Richtlijn herstel en beheer (water)bodemkwaliteit

Isolatie, geohydrologisch, uitgangspunten voor het ontwerp, werkingsprincipe infiltratie

Infiltratie
Ook infiltratie kan bij een geohydrologische isolatie worden gebruikt om de grondwaterstromingen te beïnvloeden. Voor infiltratie kunnen in principe dezelfde technische middelen toegepast worden als bij onttrekking. Alleen in de uitvoering zullen speciale voorzieningen getroffen moeten worden, omdat andere typen problemen op kunnen treden.

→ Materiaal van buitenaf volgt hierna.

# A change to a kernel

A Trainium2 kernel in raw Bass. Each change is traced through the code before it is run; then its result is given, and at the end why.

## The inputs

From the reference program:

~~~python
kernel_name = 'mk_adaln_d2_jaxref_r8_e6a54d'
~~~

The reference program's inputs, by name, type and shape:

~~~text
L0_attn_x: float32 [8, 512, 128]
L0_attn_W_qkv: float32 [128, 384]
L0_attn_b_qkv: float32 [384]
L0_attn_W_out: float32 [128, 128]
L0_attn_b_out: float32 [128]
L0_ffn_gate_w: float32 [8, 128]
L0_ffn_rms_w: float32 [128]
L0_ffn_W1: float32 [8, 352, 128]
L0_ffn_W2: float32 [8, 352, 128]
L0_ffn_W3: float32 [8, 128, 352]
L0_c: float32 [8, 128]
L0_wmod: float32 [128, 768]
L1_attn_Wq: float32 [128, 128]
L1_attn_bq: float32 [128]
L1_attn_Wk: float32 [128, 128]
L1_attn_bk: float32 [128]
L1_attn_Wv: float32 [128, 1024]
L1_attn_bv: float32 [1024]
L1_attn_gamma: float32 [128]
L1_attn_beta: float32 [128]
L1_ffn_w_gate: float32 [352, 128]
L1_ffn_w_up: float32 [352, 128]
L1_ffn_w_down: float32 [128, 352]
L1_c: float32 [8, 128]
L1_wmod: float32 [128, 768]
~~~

In het algemeen is infiltratie niet acceptabel als het te infiltreren water qua kwaliteit of eigenschappen te sterk verschilt van het in de ondergrond aanwezige grondwater. Hierdoor kunnen onder andere chemische reacties met neerslagvorming optreden. Ook ontgassing kan aanleiding geven tot onoverkomelijke problemen. In geval van anaëroob grondwater met hoge Fe- en Mn-gehaltes kunnen onoverkomelijke verstoppingsproblemen ontstaan doordat met de infiltratie zuurstof wordt ingebracht, waardoor het anaërobe karakter niet gehandhaafd kan worden en precipitatie van Fe- en Mn-oxyden rond het infiltratiepunt optreedt. Als water in de bodem wordt geïnfiltreerd in een andere laag dan waaruit het onttrokken wordt, is een vergunning in het kader van het Lozingenbesluit noodzakelijk.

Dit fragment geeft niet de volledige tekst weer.